(Dataset entries)
______

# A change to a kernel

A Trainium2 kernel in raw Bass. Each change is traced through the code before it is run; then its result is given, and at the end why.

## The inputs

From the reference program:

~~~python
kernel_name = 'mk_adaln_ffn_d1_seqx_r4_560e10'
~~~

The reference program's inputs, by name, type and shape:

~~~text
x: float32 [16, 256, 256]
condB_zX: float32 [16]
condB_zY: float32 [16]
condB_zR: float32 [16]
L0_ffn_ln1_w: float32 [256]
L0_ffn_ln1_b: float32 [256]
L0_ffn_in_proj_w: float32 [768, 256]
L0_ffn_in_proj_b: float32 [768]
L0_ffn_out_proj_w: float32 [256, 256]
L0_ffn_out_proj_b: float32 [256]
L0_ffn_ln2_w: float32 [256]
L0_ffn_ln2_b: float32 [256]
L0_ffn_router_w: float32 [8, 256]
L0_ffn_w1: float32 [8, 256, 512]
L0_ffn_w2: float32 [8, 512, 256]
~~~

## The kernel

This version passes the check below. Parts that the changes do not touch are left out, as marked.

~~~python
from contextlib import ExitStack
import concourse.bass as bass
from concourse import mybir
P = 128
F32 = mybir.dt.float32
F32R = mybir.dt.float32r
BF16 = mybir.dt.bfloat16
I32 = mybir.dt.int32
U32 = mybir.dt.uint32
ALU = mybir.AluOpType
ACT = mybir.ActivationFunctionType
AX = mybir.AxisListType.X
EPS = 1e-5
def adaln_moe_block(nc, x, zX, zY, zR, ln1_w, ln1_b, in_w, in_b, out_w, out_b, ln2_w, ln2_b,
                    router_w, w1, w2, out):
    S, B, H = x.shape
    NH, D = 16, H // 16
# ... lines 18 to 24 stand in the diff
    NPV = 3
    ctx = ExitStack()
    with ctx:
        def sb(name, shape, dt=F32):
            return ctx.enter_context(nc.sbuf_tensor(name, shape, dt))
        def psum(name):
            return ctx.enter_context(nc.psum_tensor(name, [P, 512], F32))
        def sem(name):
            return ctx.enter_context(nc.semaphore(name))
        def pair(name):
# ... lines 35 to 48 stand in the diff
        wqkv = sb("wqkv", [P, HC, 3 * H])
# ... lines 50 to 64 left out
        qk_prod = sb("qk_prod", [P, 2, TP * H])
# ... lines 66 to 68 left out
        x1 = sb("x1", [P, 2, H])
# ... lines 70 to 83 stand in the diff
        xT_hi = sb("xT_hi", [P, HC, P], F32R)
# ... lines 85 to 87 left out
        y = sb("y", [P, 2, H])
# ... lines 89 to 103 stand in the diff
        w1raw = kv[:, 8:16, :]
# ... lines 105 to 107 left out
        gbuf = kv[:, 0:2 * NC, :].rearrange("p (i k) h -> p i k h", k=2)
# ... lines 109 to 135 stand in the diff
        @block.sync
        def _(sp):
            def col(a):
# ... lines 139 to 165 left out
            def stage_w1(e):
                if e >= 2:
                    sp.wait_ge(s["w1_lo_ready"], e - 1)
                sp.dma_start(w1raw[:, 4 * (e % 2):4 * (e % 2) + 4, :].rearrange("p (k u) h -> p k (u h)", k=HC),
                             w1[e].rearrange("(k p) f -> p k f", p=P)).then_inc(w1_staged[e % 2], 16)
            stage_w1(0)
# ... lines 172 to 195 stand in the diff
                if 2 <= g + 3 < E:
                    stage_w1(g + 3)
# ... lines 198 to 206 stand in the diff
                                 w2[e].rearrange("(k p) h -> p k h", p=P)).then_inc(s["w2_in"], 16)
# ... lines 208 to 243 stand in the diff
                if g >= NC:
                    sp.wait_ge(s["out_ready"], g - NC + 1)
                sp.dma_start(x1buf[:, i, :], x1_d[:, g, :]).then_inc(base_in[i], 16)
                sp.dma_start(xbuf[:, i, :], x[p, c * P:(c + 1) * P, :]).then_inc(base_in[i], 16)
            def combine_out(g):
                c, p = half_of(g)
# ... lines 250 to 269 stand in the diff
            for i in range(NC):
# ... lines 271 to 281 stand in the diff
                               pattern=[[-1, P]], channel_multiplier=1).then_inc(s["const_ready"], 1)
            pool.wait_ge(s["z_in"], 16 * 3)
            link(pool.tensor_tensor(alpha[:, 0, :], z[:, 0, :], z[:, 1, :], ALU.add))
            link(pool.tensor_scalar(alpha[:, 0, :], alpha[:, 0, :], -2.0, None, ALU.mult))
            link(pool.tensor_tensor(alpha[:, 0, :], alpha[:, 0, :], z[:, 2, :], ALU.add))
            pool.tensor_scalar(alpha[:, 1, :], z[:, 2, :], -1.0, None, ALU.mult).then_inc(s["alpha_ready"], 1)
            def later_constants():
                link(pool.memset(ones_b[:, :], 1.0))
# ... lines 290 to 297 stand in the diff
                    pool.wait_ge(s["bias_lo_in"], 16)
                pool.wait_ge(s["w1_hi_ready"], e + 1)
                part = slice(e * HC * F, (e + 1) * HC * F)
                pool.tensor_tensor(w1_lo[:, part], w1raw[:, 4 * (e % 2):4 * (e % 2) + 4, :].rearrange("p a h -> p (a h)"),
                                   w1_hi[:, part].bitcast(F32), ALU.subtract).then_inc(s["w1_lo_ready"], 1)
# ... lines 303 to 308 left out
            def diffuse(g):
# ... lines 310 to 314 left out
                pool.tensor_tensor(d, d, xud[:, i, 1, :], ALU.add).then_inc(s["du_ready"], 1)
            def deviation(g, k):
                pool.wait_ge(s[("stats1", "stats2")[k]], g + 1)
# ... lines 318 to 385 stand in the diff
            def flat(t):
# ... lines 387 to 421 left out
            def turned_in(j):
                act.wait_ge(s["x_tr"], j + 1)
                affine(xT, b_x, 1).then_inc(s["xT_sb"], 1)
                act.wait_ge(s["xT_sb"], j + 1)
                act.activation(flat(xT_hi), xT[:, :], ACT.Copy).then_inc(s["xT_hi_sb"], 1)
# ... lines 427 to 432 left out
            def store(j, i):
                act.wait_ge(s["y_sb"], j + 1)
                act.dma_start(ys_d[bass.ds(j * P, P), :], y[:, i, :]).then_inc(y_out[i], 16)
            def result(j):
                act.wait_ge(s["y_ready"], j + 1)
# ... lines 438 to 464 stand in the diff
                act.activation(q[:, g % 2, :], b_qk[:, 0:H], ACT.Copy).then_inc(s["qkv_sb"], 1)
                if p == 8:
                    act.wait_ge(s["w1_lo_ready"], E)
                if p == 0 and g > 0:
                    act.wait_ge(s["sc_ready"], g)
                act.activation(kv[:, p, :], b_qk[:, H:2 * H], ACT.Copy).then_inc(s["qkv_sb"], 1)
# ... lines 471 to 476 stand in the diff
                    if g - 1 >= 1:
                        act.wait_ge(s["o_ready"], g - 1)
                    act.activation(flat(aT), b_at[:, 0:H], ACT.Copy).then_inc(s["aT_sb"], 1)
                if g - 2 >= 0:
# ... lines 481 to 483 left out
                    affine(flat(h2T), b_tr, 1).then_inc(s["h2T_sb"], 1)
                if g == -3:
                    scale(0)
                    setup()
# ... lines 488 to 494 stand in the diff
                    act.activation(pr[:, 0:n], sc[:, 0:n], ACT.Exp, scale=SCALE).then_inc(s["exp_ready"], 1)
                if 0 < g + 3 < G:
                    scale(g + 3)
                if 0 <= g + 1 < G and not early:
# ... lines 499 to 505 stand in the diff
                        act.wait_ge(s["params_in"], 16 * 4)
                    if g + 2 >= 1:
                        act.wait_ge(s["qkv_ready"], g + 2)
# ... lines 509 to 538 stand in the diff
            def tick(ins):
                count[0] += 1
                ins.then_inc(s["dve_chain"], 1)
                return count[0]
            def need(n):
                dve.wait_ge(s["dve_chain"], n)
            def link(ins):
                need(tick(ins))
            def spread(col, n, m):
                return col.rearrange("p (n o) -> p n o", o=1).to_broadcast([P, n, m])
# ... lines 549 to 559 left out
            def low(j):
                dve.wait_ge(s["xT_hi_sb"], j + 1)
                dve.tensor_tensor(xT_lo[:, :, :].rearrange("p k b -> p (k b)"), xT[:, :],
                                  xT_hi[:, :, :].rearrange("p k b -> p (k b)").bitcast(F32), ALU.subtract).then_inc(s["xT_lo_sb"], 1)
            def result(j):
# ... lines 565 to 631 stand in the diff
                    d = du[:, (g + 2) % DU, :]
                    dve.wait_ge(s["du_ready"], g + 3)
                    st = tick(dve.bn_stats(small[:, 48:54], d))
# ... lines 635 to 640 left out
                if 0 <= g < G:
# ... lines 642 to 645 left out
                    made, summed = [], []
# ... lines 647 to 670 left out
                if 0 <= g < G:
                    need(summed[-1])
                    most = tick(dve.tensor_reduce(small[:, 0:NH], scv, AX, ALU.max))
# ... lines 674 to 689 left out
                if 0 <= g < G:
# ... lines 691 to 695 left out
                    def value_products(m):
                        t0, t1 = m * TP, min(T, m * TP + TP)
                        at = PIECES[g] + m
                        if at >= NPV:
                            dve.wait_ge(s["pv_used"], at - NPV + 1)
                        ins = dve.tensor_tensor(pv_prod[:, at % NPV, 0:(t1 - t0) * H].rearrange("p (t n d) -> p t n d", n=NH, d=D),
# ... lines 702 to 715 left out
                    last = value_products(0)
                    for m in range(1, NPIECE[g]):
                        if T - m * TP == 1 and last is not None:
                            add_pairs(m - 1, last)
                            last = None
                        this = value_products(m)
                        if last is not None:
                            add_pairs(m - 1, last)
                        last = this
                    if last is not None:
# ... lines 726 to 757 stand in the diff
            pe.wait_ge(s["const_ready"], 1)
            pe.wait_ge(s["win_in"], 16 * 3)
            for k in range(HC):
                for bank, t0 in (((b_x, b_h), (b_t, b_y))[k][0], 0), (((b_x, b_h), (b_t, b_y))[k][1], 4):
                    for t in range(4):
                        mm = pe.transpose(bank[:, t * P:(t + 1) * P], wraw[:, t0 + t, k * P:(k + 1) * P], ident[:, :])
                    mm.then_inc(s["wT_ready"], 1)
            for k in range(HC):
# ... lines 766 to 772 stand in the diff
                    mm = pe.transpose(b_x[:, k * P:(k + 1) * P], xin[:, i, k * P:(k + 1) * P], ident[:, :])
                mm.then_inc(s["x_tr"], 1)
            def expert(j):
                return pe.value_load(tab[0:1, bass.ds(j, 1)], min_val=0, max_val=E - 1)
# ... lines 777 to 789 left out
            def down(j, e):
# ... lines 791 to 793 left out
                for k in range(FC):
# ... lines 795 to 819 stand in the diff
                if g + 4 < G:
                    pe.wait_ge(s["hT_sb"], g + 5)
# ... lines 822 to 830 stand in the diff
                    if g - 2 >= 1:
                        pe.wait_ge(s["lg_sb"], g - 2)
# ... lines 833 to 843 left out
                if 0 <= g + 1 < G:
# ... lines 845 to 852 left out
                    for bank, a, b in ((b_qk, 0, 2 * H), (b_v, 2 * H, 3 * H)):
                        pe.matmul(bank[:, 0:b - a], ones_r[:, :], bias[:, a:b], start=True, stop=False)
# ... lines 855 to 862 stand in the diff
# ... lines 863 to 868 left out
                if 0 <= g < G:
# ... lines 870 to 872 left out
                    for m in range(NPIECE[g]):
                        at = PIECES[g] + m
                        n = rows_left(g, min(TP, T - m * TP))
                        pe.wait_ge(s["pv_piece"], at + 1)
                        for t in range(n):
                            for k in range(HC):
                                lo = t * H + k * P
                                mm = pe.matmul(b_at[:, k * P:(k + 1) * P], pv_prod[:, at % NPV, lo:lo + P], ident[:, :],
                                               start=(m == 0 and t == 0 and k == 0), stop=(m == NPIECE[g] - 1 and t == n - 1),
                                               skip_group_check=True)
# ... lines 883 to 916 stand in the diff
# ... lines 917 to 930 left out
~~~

______

*What is required*
Exact duplication is required for the lines above, from the line that contains "L0_ffn_w1: float32 [8, 256, 512]" to the line that contains "I32 = mybir.dt.int32", inclusive; omit all others.

*Solution to the exercise*
L0_ffn_w1: float32 [8, 256, 512]
L0_ffn_w2: float32 [8, 512, 256]
~~~

## The kernel

This version passes the check below. Parts that the changes do not touch are left out, as marked.

~~~python
from contextlib import ExitStack
import concourse.bass as bass
from concourse import mybir
P = 128
F32 = mybir.dt.float32
F32R = mybir.dt.float32r
BF16 = mybir.dt.bfloat16
I32 = mybir.dt.int32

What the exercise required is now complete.